• [EXERCISE BRIEF]: Extract the complete listing and output it unchanged.

• [DATA PROVIDED]:
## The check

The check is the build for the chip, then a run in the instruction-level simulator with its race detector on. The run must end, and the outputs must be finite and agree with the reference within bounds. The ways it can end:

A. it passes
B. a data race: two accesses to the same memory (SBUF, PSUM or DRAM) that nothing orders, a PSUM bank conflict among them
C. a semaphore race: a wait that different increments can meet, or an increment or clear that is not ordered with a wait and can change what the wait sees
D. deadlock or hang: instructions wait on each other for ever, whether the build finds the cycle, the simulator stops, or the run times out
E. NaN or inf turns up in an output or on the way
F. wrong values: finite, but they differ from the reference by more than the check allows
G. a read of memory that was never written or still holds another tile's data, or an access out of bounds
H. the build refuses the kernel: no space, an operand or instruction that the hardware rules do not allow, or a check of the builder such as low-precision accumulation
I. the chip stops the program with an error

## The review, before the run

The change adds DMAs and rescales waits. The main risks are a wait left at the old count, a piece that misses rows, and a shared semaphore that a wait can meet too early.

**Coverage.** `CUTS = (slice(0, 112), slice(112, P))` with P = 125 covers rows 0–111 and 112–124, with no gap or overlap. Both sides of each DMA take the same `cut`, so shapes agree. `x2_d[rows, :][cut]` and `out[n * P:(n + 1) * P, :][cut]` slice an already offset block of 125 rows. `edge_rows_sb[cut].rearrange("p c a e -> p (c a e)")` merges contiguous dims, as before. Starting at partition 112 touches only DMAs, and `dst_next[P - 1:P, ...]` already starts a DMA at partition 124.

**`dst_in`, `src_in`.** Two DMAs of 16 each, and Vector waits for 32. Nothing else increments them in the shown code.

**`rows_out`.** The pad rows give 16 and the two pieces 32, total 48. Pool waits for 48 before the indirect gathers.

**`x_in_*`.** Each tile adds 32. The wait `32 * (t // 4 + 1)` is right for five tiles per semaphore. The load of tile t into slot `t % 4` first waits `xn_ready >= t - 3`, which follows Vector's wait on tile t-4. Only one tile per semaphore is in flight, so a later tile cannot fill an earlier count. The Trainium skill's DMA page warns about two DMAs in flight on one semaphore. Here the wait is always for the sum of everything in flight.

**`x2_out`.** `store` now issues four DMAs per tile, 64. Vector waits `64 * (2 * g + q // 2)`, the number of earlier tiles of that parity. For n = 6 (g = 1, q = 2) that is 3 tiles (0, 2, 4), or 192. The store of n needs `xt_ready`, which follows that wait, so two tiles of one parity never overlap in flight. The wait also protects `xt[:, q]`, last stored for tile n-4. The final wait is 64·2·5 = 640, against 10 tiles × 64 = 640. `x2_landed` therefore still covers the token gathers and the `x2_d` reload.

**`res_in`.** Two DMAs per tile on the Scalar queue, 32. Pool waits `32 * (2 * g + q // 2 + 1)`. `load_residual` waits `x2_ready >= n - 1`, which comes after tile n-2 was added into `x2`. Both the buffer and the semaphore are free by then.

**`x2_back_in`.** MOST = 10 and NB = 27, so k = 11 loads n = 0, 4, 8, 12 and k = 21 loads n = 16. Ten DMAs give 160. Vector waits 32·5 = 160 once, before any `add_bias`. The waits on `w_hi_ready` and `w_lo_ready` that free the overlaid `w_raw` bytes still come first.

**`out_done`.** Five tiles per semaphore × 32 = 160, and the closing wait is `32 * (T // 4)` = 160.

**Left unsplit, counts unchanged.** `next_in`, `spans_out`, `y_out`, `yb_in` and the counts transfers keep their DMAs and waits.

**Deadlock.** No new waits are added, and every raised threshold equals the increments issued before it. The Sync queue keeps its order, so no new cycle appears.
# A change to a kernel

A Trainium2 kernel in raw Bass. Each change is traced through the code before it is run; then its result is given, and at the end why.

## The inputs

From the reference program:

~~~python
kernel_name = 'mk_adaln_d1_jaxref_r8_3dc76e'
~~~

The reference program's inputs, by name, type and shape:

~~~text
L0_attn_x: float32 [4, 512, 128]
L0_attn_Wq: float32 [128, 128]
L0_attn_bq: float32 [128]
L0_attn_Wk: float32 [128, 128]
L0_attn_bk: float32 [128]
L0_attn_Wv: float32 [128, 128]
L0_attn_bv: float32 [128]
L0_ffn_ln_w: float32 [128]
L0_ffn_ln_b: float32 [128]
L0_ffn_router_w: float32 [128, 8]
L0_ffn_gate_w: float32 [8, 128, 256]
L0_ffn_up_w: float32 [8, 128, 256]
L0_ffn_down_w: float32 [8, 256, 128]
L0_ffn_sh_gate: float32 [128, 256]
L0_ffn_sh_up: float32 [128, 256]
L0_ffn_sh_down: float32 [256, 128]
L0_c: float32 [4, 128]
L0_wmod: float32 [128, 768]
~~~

• [EXERCISE SOLUTION]:
## The check

The check is the build for the chip, then a run in the instruction-level simulator with its race detector on. The run must end, and the outputs must be finite and agree with the reference within bounds. The ways it can end:

A. it passes
B. a data race: two accesses to the same memory (SBUF, PSUM or DRAM) that nothing orders, a PSUM bank conflict among them
C. a semaphore race: a wait that different increments can meet, or an increment or clear that is not ordered with a wait and can change what the wait sees
D. deadlock or hang: instructions wait on each other for ever, whether the build finds the cycle, the simulator stops, or the run times out
E. NaN or inf turns up in an output or on the way
F. wrong values: finite, but they differ from the reference by more than the check allows
G. a read of memory that was never written or still holds another tile's data, or an access out of bounds
H. the build refuses the kernel: no space, an operand or instruction that the hardware rules do not allow, or a check of the builder such as low-precision accumulation
I. the chip stops the program with an error

## The review, before the run

The change adds DMAs and rescales waits. The main risks are a wait left at the old count, a piece that misses rows, and a shared semaphore that a wait can meet too early.

**Coverage.** `CUTS = (slice(0, 112), slice(112, P))` with P = 125 covers rows 0–111 and 112–124, with no gap or overlap. Both sides of each DMA take the same `cut`, so shapes agree. `x2_d[rows, :][cut]` and `out[n * P:(n + 1) * P, :][cut]` slice an already offset block of 125 rows. `edge_rows_sb[cut].rearrange("p c a e -> p (c a e)")` merges contiguous dims, as before. Starting at partition 112 touches only DMAs, and `dst_next[P - 1:P, ...]` already starts a DMA at partition 124.

**`dst_in`, `src_in`.** Two DMAs of 16 each, and Vector waits for 32. Nothing else increments them in the shown code.

**`rows_out`.** The pad rows give 16 and the two pieces 32, total 48. Pool waits for 48 before the indirect gathers.

**`x_in_*`.** Each tile adds 32. The wait `32 * (t // 4 + 1)` is right for five tiles per semaphore. The load of tile t into slot `t % 4` first waits `xn_ready >= t - 3`, which follows Vector's wait on tile t-4. Only one tile per semaphore is in flight, so a later tile cannot fill an earlier count. The Trainium skill's DMA page warns about two DMAs in flight on one semaphore. Here the wait is always for the sum of everything in flight.

**`x2_out`.** `store` now issues four DMAs per tile, 64. Vector waits `64 * (2 * g + q // 2)`, the number of earlier tiles of that parity. For n = 6 (g = 1, q = 2) that is 3 tiles (0, 2, 4), or 192. The store of n needs `xt_ready`, which follows that wait, so two tiles of one parity never overlap in flight. The wait also protects `xt[:, q]`, last stored for tile n-4. The final wait is 64·2·5 = 640, against 10 tiles × 64 = 640. `x2_landed` therefore still covers the token gathers and the `x2_d` reload.

**`res_in`.** Two DMAs per tile on the Scalar queue, 32. Pool waits `32 * (2 * g + q // 2 + 1)`. `load_residual` waits `x2_ready >= n - 1`, which comes after tile n-2 was added into `x2`. Both the buffer and the semaphore are free by then.

**`x2_back_in`.** MOST = 10 and NB = 27, so k = 11 loads n = 0, 4, 8, 12 and k = 21 loads n = 16. Ten DMAs give 160. Vector waits 32·5 = 160 once, before any `add_bias`. The waits on `w_hi_ready` and `w_lo_ready` that free the overlaid `w_raw` bytes still come first.

**`out_done`.** Five tiles per semaphore × 32 = 160, and the closing wait is `32 * (T // 4)` = 160.

**Left unsplit, counts unchanged.** `next_in`, `spans_out`, `y_out`, `yb_in` and the counts transfers keep their DMAs and waits.

**Deadlock.** No new waits are added, and every raised threshold equals the increments issued before it. The Sync queue keeps its order, so no new cycle appears.
# A change to a kernel

A Trainium2 kernel in raw Bass. Each change is traced through the code before it is run; then its result is given, and at the end why.

## The inputs

From the reference program:

~~~python
kernel_name = 'mk_adaln_d1_jaxref_r8_3dc76e'
~~~

The reference program's inputs, by name, type and shape:

~~~text
L0_attn_x: float32 [4, 512, 128]
L0_attn_Wq: float32 [128, 128]
L0_attn_bq: float32 [128]
L0_attn_Wk: float32 [128, 128]
L0_attn_bk: float32 [128]
L0_attn_Wv: float32 [128, 128]
L0_attn_bv: float32 [128]
L0_ffn_ln_w: float32 [128]
L0_ffn_ln_b: float32 [128]
L0_ffn_router_w: float32 [128, 8]
L0_ffn_gate_w: float32 [8, 128, 256]
L0_ffn_up_w: float32 [8, 128, 256]
L0_ffn_down_w: float32 [8, 256, 128]
L0_ffn_sh_gate: float32 [128, 256]
L0_ffn_sh_up: float32 [128, 256]
L0_ffn_sh_down: float32 [256, 128]
L0_c: float32 [4, 128]
L0_wmod: float32 [128, 768]
~~~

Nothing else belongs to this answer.